Validation should cover SDK behavior, broker validation, and end-to-end flows.

### Unit Tests (SDK)
- Pointer schema encode/decode round-trips (JSON + version).
- Upload flow:
- generates correct S3 key/prefix per topic
- handles multipart sessions
- computes size + SHA256 correctly
- Consumer resolution:
- detects pointer record
- performs HEAD + range/GET
- validates checksum on download

### Broker Validation Tests
- Pointer record acceptance when `kafscale.lfs.enabled=true`.
- Rejection when:
- invalid schema/version
- bucket/key outside topic prefix policy
- size mismatch vs S3 object
- object missing (HEAD 404)
- Behavior when `kafscale.lfs.require_sdk=true` and a large raw payload is produced.

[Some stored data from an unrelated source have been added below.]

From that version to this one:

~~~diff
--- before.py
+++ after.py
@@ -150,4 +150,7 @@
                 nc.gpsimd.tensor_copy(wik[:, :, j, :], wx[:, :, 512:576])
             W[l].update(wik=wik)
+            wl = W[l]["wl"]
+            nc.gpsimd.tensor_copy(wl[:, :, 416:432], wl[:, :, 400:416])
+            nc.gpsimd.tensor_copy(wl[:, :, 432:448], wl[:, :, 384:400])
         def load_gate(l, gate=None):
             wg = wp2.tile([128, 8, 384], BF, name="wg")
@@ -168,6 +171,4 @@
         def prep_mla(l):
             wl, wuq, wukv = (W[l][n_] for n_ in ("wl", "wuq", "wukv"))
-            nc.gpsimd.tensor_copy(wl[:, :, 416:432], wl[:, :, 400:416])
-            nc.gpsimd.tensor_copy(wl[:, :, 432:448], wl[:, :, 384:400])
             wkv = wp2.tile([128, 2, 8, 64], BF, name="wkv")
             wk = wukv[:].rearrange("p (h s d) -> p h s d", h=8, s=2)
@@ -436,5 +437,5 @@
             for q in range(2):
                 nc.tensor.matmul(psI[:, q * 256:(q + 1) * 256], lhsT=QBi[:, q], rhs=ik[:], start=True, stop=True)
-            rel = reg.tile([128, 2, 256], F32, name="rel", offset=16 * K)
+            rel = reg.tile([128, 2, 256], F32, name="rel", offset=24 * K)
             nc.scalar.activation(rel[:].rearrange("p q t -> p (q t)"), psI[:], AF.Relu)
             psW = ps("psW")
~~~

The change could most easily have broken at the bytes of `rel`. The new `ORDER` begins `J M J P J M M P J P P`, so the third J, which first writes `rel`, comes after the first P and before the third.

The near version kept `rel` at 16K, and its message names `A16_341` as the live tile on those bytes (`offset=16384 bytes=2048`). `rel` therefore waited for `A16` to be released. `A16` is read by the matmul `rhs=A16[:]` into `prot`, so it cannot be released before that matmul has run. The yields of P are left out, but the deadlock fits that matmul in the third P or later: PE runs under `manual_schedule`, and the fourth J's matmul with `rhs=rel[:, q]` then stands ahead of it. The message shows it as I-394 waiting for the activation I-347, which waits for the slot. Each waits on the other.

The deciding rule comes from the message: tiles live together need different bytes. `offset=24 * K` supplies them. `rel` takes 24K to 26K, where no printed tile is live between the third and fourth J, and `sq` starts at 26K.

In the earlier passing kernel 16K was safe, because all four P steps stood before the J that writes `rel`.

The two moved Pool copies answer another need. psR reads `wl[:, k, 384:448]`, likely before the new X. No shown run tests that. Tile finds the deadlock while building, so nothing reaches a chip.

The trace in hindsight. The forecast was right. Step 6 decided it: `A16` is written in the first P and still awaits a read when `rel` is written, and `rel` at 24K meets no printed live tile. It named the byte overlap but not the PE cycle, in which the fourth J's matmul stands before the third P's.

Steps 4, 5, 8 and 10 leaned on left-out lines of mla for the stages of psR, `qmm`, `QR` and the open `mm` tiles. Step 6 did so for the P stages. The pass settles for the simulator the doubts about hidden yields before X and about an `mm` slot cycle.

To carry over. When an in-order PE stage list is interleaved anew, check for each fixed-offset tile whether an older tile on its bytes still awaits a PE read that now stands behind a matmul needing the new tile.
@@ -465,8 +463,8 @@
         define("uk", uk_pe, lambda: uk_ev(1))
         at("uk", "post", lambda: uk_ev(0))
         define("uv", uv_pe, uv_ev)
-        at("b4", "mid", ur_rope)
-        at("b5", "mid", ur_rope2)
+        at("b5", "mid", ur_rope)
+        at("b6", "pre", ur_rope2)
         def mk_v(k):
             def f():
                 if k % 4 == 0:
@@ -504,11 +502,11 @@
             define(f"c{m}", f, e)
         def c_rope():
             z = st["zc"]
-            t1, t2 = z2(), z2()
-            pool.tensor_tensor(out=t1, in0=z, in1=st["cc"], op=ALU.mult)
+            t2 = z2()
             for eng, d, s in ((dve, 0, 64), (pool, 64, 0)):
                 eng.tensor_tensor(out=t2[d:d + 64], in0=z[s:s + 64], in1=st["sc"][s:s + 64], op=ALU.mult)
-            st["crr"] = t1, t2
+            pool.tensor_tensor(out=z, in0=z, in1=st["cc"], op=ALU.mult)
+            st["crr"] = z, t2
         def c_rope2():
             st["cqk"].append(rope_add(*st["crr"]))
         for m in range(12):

### Integration / E2E Tests (MinIO)
1) Start broker + MinIO with LFS enabled for a topic.
2) SDK producer uploads 250MB file to MinIO and produces pointer.
3) Classic Kafka consumer reads pointer record unchanged.
4) SDK consumer resolves pointer and streams the full payload; verify SHA256.
5) Failure cases:
- upload succeeds but pointer produce fails (ensure object left for lifecycle cleanup)
- pointer produce succeeds but object missing (consumer error surfaced)
6) Validate broker metrics counters increment for pointer records and validation errors.

### Performance / Load Tests
- High concurrency uploads and pointer produces (throughput + latency).
- Broker memory profile under large LFS traffic (should remain stable).

## Open Questions

- Should pointer records be JSON or a compact binary schema?
- Should broker require object HEAD validation by default?
- Do we want per-topic max object size or global limit?
- Should producer SDK allow fallback to non-LFS produce for midsize payloads?

## Next Steps (post-review)

1) Finalize schema and API endpoints for upload flow.
2) Add topic config plumbing + validation hooks in broker.
3) Implement LFS SDK (producer + consumer) with S3 integration.
4) Add metrics, tests, and sample guides in docs.